Esa intensidad de los sabores en el primer tercio lamentablemente se tradujo en una sensación de que el cigarro carecía de equilibrio, pero esto afortunadamente se resuelve en el segundo tercio. Los sabores de tierra siguen siendo dominantes, pero son acompañados por nueces en ese liderato y entre los secundarios se encuentran los de crema, especias, sal y pimienta en el centro de la lengua. Esa cualidad masticable de los sabores sigue presente, gracias al humo y al hecho que es un cigarro muy bien construido. Aparecen sabores de mantequilla de maní cuando supero la mitad del cigarro, que es más o menos cuando decidí tratar de quitarle la anilla y cuando la impresionante decidió que no se iba a sostener más sobre el cigarro. En el ecuador también aparece un sabor cítrico a cáscara de limón amarillo y una sensación tostada. El retrogusto es de pimienta aromática, tierra, cuero y crema, mientras que la intensidad de los sabores ahora es media-alta y la fortaleza sigue siendo media-alta.

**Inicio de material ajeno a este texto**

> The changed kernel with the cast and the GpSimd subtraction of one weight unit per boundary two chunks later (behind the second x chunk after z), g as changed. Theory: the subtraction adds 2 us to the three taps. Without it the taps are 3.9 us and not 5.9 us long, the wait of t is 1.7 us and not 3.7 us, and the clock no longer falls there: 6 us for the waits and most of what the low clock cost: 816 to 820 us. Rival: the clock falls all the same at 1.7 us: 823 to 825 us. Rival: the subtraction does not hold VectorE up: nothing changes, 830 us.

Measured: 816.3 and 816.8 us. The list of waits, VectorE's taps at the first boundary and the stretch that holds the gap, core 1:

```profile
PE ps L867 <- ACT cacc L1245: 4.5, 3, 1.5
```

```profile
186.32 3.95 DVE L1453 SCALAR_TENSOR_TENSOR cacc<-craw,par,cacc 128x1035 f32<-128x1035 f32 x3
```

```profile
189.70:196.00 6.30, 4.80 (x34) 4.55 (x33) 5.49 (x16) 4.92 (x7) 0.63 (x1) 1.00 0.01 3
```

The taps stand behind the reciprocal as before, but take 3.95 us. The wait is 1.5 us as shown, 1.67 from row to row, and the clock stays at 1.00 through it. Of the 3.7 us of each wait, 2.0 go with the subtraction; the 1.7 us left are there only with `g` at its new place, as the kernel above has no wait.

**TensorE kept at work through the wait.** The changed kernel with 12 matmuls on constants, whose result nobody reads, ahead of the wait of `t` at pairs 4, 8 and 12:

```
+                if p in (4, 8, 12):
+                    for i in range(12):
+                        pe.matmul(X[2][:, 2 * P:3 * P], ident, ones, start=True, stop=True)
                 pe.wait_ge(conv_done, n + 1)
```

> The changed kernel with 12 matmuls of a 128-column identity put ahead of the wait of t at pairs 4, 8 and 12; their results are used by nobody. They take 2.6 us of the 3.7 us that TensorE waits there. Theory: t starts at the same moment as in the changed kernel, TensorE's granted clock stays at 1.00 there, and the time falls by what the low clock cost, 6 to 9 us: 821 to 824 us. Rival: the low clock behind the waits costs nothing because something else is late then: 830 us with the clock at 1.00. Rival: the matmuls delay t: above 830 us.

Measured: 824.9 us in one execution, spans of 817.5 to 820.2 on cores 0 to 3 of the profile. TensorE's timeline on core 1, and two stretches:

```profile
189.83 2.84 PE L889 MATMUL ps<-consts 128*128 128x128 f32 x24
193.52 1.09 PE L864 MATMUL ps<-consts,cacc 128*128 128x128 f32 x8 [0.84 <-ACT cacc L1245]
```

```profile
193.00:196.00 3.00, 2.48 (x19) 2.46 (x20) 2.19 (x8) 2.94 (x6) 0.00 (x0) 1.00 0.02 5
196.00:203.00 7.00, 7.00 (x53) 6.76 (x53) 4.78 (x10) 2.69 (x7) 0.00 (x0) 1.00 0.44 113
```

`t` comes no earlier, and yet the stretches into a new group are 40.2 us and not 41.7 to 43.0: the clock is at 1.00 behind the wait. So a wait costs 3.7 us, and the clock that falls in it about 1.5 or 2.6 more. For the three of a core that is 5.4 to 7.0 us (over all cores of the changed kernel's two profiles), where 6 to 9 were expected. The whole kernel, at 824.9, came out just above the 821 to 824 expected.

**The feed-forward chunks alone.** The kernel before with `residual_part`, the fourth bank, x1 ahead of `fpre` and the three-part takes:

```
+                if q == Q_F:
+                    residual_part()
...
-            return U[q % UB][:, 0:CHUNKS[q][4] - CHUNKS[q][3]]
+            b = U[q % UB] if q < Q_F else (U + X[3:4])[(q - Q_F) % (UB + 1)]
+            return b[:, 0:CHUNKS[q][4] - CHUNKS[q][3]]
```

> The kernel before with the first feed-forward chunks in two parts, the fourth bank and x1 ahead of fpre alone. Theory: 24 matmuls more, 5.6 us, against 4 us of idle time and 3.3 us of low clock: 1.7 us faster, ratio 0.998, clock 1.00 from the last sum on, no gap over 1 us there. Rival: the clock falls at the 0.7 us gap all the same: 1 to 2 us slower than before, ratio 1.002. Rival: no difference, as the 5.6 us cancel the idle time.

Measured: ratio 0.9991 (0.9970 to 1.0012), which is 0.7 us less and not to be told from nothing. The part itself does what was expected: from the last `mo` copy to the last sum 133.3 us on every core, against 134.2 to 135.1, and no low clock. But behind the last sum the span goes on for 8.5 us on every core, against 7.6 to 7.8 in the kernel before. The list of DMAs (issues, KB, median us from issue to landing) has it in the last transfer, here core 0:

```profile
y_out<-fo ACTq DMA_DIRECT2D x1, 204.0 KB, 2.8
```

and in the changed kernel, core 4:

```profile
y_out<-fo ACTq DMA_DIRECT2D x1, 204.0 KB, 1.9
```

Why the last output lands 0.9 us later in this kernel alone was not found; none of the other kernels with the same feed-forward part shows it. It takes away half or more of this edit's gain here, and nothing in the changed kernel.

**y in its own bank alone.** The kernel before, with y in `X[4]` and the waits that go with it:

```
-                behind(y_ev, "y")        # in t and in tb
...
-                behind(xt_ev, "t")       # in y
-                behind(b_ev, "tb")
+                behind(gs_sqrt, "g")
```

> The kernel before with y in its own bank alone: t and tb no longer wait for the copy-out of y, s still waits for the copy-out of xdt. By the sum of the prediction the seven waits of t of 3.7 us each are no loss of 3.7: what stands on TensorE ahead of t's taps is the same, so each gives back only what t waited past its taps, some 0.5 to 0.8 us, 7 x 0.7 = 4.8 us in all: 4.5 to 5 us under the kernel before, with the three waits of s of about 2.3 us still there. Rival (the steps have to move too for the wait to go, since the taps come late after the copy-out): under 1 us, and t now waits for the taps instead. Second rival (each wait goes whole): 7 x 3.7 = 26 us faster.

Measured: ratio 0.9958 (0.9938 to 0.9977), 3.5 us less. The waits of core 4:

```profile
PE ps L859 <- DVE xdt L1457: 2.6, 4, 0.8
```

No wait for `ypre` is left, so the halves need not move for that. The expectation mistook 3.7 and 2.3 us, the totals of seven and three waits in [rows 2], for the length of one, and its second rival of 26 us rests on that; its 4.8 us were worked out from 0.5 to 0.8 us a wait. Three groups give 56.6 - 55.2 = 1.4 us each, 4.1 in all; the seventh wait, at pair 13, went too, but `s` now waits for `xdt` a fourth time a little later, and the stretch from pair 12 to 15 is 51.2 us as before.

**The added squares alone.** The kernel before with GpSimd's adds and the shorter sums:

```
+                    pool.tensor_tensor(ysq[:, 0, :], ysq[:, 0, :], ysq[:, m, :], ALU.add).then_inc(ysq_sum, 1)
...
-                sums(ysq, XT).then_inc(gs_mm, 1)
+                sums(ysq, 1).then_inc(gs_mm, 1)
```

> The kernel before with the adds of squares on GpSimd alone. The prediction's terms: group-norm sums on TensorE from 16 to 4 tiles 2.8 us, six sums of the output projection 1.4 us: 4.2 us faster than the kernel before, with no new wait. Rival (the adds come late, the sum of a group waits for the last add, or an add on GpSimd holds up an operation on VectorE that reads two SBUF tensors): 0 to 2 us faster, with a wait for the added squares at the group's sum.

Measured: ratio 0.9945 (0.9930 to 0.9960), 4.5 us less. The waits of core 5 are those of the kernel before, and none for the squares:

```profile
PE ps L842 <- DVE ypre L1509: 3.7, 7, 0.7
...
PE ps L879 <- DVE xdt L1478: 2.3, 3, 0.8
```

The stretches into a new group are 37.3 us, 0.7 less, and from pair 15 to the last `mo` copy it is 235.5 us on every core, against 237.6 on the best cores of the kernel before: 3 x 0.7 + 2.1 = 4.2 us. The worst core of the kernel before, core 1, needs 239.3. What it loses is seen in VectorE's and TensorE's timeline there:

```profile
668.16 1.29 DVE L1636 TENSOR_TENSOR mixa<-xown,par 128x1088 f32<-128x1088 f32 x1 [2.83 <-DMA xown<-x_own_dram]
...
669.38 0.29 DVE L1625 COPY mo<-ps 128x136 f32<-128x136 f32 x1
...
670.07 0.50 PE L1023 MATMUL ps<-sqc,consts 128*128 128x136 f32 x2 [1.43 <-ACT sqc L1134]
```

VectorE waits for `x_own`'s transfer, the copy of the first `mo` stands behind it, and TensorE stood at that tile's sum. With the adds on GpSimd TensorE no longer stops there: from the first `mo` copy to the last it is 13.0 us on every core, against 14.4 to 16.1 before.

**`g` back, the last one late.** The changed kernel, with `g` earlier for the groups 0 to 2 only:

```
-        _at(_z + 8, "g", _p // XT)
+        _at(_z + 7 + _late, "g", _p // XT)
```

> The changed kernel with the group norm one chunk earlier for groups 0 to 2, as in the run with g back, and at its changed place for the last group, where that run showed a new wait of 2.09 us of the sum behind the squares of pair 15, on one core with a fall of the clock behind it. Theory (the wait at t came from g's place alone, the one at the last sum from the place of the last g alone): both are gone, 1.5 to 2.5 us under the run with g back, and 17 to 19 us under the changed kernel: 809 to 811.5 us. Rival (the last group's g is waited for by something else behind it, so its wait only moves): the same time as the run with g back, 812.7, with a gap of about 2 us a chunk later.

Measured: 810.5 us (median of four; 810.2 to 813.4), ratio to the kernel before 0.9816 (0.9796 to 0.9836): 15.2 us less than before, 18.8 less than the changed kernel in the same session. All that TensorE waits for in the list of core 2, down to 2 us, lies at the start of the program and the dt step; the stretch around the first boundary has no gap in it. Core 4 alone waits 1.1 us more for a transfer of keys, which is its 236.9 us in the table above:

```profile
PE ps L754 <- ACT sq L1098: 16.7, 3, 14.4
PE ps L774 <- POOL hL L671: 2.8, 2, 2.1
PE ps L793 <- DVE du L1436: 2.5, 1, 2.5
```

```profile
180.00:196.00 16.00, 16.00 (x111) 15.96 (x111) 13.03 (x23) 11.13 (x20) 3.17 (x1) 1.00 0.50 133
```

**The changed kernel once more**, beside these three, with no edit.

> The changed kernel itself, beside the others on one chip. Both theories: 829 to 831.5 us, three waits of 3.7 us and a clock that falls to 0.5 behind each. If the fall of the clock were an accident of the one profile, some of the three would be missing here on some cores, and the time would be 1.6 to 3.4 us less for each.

Me sorprende que al momento que cayó la gran columna de ceniza, el Dos77 Corojo comenzó a producir una nueva columna de ceniza, lo que me hace pensar que si la anilla hubiese sido menos problemática, quizá la habría podido mantener. En realidad la anilla salió fácil, pero había un tema de movimiento y posición que no favorecía un mantenimiento fácil. Los sabores de tierra se colocan en un punto más secundario del sabor de nueces en el último tercio, mientras que hay una sensación de galletas de soda saladas en el paladar, o lo que se conocía como Saltinas. La pimienta parece haber desaparecido del retrogusto, sustituida por algo que me recuerda el pan tostado y eso ayuda también a suavizar la sensación más agresiva de otros sabores que existían hasta este tercio. En efecto, el último tercio es de intensidad media-alta en sabor, pero de fortaleza media, aunada a los sabores más cremosos como nueces y pan. La construcción se mantiene perfecta y en realidad marco una hora y 50 minutos de fumada, que en un robusto es más que respetable, incluso si es un robusto extra.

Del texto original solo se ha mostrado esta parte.